No Brasil, a aquisição de imóveis rurais por pessoas estrangeiras sempre foi um tema de grande relevância e, por vezes, complexidade, dada a necessidade de conciliar o interesse em investimentos externos, sem prejudicar a salvaguarda da soberania nacional.
A Legislação Brasileira, tanto em nível constitucional quanto infraconstitucional, reflete essa preocupação, ao estabelecer um conjunto de requisitos e limitações rigorosos para tal natureza de aquisição. O objetivo principal de tais normas é garantir que a entrada de capital e a propriedade da terra por estrangeiros ocorram de forma controlada e alinhada aos interesses estratégicos do país.

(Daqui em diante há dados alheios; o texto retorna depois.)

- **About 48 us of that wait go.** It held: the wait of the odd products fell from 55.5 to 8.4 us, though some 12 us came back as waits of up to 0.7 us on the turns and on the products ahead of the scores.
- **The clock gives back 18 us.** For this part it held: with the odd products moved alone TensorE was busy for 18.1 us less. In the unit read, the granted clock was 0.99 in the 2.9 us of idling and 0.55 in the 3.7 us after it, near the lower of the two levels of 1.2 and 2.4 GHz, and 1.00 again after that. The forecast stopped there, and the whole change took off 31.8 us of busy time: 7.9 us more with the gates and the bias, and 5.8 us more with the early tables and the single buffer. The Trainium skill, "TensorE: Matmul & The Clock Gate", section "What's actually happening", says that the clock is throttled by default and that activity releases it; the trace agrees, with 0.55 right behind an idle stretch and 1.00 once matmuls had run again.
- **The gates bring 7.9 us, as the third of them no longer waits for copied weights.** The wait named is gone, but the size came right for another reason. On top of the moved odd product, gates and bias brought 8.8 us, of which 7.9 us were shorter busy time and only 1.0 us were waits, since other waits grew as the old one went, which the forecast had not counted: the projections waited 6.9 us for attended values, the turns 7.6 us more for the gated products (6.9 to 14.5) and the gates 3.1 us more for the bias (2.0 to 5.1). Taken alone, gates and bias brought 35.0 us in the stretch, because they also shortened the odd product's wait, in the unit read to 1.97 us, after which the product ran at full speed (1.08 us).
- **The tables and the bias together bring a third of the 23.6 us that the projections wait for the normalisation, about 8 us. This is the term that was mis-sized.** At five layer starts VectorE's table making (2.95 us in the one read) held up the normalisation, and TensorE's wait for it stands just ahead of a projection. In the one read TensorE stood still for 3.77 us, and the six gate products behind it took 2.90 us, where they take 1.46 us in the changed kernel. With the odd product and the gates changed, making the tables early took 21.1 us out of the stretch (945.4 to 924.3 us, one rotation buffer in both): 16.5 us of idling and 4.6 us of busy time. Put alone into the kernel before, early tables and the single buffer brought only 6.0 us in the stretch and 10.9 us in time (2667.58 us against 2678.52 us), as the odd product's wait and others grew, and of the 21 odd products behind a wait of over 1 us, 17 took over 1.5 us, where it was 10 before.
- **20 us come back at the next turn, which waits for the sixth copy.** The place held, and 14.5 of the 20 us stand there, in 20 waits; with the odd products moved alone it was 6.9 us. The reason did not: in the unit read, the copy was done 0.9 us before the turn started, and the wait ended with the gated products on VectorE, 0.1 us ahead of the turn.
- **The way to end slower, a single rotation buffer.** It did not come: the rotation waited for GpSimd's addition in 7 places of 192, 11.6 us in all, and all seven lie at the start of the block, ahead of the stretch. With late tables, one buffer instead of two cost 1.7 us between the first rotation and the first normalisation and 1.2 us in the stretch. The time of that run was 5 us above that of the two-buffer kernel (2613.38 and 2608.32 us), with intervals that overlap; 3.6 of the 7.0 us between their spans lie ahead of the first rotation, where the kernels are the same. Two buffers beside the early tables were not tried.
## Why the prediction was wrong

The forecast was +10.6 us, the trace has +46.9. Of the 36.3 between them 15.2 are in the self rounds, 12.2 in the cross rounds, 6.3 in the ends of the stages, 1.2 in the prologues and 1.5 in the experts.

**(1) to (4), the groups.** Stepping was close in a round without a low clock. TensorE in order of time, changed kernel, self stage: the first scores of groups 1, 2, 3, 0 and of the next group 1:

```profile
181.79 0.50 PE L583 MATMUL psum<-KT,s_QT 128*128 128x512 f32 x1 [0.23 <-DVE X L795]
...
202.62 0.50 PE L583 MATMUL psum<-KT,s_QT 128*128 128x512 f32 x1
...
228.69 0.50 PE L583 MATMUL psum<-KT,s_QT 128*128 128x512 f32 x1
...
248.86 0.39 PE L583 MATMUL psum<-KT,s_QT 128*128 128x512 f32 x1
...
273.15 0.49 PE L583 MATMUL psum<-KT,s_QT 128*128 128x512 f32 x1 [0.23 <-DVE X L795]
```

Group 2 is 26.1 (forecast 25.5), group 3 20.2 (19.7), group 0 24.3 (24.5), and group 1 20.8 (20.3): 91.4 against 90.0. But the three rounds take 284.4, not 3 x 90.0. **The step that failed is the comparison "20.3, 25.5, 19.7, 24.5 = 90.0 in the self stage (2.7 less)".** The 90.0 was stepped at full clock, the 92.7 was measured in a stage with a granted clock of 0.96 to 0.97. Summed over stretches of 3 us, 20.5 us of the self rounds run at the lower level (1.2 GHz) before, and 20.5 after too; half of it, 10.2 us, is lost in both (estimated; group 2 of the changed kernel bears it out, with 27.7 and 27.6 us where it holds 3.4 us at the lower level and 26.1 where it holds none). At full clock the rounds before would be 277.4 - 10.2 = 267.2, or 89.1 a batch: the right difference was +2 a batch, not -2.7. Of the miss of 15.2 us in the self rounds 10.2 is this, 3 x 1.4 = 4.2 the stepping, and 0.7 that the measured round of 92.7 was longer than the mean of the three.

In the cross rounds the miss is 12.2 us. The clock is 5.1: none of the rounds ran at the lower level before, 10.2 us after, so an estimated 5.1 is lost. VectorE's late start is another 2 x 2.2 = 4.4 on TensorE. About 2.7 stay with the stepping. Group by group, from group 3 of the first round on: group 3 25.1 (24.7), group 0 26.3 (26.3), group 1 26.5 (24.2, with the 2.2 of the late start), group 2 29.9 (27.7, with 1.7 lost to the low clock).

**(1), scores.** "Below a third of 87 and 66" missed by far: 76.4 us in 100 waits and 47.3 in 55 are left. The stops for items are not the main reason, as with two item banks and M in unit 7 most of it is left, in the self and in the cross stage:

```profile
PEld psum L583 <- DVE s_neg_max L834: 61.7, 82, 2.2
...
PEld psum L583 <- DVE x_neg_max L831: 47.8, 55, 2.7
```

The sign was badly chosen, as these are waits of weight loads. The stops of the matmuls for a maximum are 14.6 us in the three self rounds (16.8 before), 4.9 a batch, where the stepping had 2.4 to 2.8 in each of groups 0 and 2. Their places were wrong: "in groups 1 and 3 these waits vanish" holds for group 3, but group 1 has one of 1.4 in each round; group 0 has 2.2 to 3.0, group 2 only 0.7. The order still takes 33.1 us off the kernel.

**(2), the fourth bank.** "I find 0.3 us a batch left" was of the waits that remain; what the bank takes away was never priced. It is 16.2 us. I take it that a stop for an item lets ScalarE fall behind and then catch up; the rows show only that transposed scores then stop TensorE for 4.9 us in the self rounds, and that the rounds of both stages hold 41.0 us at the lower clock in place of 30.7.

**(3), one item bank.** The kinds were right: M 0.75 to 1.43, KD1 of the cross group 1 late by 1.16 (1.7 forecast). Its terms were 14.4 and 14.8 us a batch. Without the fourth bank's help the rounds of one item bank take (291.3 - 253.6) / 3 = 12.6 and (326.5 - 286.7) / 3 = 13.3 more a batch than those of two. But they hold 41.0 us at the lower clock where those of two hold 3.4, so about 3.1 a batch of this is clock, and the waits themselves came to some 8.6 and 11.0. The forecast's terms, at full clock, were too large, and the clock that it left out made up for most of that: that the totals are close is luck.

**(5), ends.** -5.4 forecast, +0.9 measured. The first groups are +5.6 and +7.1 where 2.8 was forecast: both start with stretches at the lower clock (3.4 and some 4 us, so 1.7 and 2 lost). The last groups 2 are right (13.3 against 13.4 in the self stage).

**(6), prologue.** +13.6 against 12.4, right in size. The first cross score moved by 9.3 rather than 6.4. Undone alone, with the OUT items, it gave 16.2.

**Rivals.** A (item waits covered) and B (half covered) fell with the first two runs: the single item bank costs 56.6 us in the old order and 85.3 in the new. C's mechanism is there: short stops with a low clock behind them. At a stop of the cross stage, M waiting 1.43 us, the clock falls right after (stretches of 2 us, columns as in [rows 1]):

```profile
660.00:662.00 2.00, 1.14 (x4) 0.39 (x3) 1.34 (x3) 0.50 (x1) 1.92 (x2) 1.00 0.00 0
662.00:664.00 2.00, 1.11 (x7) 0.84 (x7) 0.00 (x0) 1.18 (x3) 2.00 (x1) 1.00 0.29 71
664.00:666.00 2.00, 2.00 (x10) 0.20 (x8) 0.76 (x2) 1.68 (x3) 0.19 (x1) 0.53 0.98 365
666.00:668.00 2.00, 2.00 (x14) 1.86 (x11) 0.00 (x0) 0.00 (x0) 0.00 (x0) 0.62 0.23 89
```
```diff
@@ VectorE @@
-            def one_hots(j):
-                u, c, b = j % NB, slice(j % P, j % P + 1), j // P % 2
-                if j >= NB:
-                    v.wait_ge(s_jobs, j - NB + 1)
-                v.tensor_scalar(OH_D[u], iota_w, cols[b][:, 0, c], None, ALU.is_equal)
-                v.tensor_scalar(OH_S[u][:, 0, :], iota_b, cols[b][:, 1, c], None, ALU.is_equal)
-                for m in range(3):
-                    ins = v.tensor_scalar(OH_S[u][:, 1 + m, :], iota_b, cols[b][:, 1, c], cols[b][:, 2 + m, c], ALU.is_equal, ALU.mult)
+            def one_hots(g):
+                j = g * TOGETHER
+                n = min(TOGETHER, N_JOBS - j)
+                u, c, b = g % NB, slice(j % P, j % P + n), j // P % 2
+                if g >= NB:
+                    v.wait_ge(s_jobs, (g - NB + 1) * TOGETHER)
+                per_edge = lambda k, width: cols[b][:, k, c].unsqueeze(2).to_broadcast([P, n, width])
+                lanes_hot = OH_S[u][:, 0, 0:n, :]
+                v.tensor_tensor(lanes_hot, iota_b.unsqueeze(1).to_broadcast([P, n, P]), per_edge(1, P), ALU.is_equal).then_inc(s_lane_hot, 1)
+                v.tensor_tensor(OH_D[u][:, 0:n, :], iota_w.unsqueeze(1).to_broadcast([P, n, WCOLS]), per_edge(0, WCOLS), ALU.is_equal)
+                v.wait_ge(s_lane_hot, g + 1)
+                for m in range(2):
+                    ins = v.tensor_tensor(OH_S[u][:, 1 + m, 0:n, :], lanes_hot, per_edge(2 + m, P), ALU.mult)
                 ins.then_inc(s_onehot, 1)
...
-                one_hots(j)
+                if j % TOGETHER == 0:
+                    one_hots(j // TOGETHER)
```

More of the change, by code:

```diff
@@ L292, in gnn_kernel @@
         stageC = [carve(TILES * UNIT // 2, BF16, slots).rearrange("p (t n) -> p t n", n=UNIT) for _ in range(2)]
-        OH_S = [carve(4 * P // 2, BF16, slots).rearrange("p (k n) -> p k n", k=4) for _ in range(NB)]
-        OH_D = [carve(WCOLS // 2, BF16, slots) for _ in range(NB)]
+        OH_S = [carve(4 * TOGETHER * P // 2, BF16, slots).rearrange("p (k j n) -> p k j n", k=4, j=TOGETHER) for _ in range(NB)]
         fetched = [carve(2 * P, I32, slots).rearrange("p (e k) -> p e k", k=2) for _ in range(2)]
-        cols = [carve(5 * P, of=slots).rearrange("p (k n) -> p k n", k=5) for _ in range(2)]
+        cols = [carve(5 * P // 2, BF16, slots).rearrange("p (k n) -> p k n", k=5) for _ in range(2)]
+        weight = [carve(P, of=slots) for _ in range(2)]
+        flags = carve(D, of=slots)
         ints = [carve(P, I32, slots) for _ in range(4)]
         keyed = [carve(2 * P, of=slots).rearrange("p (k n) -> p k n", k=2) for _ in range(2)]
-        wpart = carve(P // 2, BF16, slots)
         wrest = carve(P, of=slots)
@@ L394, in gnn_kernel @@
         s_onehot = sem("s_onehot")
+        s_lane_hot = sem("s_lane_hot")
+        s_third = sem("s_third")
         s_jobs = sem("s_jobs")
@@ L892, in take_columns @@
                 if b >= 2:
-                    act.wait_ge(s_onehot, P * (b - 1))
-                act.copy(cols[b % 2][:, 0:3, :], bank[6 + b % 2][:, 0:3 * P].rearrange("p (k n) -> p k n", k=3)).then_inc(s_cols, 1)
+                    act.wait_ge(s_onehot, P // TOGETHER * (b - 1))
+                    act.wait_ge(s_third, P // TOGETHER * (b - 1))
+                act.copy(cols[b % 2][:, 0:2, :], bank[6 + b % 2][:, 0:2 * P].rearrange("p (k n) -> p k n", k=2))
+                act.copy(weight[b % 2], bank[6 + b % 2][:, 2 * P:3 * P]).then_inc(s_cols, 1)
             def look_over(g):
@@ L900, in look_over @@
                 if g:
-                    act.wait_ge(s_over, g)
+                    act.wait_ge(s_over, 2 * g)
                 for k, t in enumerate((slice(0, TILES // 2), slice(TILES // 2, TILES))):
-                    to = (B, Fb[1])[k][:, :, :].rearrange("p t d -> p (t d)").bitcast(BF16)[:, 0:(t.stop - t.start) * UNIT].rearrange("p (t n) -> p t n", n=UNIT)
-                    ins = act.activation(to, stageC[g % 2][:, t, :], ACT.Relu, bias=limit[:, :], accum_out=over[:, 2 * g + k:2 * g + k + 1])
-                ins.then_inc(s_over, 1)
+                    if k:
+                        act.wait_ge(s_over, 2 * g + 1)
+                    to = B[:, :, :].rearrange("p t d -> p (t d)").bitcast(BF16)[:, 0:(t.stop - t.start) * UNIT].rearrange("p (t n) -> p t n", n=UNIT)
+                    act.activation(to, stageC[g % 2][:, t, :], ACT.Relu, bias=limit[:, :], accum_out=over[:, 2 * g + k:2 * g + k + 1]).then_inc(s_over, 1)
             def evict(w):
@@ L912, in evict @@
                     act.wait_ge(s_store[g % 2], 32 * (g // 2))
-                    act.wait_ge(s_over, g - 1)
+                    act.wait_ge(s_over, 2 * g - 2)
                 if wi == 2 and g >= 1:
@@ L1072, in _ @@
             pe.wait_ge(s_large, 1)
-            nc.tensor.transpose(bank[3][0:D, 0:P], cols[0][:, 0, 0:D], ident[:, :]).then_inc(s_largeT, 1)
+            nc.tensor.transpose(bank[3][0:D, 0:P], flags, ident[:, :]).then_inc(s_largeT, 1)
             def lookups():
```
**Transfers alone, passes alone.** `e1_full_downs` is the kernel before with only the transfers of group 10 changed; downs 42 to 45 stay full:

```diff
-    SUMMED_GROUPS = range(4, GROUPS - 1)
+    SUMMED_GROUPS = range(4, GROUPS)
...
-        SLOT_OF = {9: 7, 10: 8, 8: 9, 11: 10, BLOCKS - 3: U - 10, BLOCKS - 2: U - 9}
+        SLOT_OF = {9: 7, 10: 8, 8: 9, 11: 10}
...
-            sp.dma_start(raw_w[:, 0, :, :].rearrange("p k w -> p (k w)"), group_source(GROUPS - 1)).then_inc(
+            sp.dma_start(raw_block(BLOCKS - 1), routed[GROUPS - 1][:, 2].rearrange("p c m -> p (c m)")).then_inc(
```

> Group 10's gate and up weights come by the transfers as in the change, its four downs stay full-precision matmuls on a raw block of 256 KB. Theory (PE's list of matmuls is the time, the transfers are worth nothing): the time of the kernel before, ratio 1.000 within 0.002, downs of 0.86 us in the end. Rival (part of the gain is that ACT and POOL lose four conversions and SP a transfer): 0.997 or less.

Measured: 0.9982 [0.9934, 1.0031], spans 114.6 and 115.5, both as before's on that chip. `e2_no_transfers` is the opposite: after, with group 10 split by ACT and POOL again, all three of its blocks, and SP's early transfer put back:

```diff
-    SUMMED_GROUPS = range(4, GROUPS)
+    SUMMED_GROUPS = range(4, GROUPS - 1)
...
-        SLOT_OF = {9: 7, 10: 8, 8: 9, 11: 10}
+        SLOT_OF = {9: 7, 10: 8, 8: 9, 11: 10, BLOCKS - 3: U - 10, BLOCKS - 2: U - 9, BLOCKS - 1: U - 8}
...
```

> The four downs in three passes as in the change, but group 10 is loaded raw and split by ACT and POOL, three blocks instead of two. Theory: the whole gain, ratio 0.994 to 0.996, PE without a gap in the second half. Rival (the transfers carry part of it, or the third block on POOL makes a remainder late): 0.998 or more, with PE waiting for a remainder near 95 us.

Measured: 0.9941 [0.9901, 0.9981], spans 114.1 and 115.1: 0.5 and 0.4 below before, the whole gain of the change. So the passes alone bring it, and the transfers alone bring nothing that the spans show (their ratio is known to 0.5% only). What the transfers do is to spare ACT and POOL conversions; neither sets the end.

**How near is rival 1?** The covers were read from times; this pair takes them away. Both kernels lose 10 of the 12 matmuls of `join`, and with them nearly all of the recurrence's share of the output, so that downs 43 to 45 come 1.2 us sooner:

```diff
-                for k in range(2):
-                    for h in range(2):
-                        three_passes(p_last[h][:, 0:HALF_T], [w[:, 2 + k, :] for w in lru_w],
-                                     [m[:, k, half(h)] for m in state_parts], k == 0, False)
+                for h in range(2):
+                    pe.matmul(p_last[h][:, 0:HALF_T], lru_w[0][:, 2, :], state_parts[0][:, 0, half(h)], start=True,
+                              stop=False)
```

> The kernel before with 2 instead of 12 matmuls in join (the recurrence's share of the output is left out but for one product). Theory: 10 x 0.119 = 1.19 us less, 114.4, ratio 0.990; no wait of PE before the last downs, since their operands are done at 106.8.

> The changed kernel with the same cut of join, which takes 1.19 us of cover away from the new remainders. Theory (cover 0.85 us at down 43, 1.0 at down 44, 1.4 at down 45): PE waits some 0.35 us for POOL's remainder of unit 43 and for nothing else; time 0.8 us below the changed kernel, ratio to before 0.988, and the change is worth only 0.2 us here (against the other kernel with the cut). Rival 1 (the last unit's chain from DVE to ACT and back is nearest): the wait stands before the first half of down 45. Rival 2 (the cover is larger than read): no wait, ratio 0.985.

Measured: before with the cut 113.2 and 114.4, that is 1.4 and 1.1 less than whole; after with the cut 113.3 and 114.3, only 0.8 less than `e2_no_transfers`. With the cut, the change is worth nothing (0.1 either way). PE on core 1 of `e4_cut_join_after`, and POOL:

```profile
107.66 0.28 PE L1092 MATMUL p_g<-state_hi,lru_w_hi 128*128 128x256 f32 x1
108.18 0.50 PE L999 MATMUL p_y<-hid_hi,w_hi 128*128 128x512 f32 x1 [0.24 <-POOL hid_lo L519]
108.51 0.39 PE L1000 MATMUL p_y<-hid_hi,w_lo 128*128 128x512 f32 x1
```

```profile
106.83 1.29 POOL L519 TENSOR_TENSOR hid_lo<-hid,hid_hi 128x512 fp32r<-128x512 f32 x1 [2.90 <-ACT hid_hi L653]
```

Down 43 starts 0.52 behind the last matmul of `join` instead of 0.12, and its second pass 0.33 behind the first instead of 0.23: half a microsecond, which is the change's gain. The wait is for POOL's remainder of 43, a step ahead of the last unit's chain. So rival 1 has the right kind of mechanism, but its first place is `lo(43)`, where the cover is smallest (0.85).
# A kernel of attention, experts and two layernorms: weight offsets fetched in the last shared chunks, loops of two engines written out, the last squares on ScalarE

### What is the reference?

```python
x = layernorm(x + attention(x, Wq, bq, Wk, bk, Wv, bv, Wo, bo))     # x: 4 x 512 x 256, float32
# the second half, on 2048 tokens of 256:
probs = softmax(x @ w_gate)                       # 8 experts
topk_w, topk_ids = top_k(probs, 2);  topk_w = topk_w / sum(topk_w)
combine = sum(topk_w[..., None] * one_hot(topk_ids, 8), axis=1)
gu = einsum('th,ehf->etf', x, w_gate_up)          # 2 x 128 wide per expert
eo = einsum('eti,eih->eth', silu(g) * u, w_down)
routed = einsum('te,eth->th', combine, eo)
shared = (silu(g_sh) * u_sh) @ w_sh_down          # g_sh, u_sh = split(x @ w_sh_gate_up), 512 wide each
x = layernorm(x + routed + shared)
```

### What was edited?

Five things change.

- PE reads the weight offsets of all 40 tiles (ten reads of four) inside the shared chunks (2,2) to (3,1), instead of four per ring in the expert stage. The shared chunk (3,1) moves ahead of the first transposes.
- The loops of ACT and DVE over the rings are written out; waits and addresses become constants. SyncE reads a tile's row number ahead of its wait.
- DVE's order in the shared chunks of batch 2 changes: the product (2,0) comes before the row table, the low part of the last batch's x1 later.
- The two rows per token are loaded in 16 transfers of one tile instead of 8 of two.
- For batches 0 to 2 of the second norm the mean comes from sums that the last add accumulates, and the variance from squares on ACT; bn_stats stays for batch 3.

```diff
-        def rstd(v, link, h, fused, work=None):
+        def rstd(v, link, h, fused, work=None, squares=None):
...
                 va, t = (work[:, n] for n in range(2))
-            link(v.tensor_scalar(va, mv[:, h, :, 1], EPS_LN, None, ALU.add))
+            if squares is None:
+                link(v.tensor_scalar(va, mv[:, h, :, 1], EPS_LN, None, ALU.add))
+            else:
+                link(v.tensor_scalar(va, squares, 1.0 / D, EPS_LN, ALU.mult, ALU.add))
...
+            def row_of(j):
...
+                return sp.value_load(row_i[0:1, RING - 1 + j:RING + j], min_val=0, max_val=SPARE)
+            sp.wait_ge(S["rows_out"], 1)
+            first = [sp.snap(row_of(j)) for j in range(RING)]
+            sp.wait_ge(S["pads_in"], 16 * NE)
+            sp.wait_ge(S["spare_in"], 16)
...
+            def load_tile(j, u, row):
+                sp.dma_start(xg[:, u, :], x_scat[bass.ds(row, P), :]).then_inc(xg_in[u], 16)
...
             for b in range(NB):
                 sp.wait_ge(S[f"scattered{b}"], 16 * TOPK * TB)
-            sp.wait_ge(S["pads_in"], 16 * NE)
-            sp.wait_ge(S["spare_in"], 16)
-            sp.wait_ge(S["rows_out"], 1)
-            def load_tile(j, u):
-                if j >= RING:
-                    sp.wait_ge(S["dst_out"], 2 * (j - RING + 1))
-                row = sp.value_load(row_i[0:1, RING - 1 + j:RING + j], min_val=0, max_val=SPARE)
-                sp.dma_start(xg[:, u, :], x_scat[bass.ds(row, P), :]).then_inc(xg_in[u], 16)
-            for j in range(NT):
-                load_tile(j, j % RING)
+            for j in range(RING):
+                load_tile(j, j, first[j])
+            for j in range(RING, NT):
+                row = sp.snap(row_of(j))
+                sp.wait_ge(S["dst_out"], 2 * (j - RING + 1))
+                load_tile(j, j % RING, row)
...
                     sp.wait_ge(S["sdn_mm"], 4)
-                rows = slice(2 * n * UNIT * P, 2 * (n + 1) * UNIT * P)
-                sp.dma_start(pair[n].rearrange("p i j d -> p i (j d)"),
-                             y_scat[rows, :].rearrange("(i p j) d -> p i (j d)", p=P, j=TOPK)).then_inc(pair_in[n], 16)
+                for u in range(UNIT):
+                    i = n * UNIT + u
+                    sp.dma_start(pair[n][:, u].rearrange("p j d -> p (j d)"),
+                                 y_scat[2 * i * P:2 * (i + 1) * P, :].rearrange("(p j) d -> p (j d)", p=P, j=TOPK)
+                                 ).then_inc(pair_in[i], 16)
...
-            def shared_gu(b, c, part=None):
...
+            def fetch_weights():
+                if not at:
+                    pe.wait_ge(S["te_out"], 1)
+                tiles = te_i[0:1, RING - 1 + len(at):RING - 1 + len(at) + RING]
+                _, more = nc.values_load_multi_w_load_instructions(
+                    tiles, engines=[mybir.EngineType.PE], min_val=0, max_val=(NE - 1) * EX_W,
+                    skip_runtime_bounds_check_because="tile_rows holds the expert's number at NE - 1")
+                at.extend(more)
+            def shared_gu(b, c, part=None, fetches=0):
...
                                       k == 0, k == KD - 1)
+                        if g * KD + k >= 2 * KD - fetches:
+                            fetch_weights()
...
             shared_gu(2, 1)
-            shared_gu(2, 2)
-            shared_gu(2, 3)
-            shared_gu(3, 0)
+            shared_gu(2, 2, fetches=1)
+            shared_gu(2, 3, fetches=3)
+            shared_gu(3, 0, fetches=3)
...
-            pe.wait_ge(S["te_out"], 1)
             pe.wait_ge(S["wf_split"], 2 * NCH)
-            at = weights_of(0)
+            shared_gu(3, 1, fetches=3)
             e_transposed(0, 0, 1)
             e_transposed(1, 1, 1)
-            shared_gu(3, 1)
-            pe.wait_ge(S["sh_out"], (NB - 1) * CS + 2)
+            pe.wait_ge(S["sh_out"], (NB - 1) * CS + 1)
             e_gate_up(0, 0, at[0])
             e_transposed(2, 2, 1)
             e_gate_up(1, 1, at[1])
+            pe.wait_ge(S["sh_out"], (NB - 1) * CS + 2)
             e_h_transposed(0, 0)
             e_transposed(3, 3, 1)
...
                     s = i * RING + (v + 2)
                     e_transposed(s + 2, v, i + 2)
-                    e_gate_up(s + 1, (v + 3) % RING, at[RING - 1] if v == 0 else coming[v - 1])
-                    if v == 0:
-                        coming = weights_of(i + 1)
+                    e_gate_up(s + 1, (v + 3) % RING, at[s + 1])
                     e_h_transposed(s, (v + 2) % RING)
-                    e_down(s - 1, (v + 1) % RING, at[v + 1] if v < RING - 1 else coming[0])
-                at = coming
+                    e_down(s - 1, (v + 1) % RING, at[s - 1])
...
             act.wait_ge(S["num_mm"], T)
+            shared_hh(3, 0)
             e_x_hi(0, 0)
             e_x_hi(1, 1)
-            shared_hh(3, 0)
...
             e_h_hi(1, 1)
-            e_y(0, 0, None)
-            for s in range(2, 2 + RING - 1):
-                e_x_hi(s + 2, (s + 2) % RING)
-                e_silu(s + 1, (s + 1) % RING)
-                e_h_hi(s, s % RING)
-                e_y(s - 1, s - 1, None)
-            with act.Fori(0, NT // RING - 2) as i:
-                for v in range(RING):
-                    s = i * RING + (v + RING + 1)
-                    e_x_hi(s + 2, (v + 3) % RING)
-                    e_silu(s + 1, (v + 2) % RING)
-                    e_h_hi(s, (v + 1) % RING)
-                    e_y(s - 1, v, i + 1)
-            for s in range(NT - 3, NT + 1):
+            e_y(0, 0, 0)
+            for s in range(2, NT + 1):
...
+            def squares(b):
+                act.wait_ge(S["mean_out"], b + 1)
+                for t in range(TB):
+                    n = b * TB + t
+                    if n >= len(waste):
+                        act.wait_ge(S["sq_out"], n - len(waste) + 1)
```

Neste sentido, a Lei nº 5.709, de 07 de outubro de 1971 (“Lei nº 5.709/71”), e seu Decreto Regulamentar nº 74.965, de 26 de novembro de 1974 (“DR. nº 74.965/74”), determinam limitações à aquisição de imóveis rurais por:
(i) Pessoas físicas ou jurídicas estrangeiras (artigo 1º da Lei nº 5.709/71); e (ii) Sociedades Brasileiras com capital estrangeiro (artigo 1º, parágrafo 1º, da Lei nº 5.709/71).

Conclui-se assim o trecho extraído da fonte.